3/8/18

Two post’s in one week, that hasn’t happened in quite a while. This way, as you can tell from my last post, has been somewhat rough. Early this week I considered suicide, and I know it wasn’t me thinking clearly. I guess that’s the part that is the hardest to deal with when going through all of this, I am constantly fighting my depression, anxiety, and CPTSD. I am NOT my depression, anxiety, or CPTSD, but that does not mean that they aren’t there.

I see it like this, there are four people: Yourself, Depression, Anxiety, and CPTSD. We are all separate. Now, imagine that you are standing in a huge room filled with people sitting, but you standing in the middle with Depression, Anxiety, and CPTSD standing all around you. You are doing nothing wrong, but suddenly Depression, Anxiety, and CPTSD start screaming at you on the top of their lungs, so loud that you can’t even hear yourself think while everyone else is talking loud and acting like nothing is wrong.

Depression is screaming “You are worthless, pathetic, nothing. Why are you even still hear, why don’t you just kill yourself because you are worth nothing anyway.”

Anxiety is screaming “Oh my god we are gonna die you need to run this is a emergency I don’t know what is wrong right now but something will be wrong and what if they see you what will they think oh my god oh my god run!!!!”

CPTSD is screaming “Remember that time you were sexually abused, what about that time your dad threatened you, or that time your parents made you stand in the living room in bra and underwear and checked your body for cuts and still called your feelings invalid. Don’t forget those, but just in case I will remind you every ten minutes.”

No matter where you go, Depression, Anxiety, and CPTSD are with you, surrounding you. That is what it feels like for me all day everyday. Its like these three people are in your head screaming at you and never stop, all while you are trying to make them stay quiet so you can be “okay”. The worst part is that nobody else knows what is going on in your head other than the few people you have told that have been through it themselves. It’s a fight I go through everyday and never know how hard the fight may the next day. Lastly, imagine going through this every single day since you were a child. Sometimes you just need a day to take a breather and rest, but you don’t get that chance with this. You just have to remain strong and tell yourself that someday things will be better, even though there is always a piece of you that doesn’t know that for sure.

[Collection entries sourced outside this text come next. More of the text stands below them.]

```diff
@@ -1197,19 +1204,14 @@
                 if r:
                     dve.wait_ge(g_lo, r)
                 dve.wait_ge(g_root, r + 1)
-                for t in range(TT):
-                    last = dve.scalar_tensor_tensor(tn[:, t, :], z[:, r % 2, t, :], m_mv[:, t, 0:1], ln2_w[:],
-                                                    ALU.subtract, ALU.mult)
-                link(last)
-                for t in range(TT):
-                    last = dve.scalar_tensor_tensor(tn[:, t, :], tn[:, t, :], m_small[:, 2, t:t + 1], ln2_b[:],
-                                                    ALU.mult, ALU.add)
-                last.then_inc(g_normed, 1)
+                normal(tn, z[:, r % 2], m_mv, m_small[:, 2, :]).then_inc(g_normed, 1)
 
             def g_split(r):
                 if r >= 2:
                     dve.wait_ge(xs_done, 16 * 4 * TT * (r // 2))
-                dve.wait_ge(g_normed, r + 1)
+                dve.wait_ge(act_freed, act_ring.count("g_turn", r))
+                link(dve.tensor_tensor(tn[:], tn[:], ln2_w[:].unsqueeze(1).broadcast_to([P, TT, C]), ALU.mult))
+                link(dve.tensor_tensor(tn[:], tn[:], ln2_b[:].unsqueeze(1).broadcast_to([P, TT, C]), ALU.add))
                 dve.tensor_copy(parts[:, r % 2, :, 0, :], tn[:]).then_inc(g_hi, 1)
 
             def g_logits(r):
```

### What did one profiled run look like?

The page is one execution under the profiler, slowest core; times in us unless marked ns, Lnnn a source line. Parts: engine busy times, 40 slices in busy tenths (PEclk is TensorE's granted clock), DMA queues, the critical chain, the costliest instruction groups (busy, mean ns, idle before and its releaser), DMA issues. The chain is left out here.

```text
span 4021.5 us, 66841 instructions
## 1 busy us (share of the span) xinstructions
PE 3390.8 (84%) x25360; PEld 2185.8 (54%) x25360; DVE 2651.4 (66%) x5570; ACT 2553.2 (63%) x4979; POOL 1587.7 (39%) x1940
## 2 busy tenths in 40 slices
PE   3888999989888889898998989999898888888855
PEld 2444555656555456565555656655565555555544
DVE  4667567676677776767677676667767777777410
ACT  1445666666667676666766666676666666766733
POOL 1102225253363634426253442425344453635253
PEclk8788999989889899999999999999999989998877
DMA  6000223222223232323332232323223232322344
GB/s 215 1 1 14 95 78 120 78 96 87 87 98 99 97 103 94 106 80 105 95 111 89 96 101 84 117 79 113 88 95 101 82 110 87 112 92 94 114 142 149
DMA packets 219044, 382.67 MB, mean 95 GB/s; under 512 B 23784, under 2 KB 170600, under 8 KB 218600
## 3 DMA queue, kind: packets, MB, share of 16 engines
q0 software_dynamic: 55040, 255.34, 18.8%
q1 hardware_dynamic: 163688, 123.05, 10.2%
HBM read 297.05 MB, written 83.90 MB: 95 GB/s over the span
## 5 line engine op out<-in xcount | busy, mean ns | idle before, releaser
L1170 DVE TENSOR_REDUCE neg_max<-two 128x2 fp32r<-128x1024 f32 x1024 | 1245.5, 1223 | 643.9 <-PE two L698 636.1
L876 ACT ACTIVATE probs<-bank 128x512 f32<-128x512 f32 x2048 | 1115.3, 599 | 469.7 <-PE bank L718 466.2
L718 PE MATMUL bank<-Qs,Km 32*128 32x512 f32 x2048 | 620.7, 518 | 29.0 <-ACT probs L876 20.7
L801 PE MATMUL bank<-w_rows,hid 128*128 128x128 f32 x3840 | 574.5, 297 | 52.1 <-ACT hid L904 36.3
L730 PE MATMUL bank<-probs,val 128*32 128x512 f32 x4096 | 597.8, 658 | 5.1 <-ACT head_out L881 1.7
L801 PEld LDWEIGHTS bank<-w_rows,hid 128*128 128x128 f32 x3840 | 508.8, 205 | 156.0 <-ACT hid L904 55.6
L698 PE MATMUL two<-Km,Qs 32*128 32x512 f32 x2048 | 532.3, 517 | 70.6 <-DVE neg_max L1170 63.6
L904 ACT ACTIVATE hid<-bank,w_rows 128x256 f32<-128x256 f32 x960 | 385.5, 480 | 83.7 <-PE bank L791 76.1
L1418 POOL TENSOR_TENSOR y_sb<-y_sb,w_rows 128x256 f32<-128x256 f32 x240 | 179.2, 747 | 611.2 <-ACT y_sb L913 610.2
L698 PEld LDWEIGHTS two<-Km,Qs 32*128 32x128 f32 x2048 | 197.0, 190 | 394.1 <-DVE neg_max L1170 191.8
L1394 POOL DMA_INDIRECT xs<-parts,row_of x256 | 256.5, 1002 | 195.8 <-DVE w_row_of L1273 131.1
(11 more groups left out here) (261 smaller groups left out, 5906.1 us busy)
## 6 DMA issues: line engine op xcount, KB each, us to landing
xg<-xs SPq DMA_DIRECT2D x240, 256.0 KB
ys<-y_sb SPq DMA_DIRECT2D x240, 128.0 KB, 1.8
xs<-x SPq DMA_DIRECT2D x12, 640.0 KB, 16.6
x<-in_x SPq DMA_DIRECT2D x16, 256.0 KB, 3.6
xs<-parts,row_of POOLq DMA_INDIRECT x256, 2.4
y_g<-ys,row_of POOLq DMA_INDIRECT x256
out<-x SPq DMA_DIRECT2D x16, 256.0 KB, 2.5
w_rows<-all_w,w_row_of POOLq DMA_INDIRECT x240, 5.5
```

To those of you that read this and know exactly what I am talking about, I am so sorry you go through this. Nobody deserves to know what any of the feelings I post on here feel like, and if you ever think about giving up, remember that you are not alone and while you might now see a good future now, someday you will and you will be so happy you kept fighting. I love you and I will always support you because you are a beautiful person who deserves the world. You are so strong, never forget that.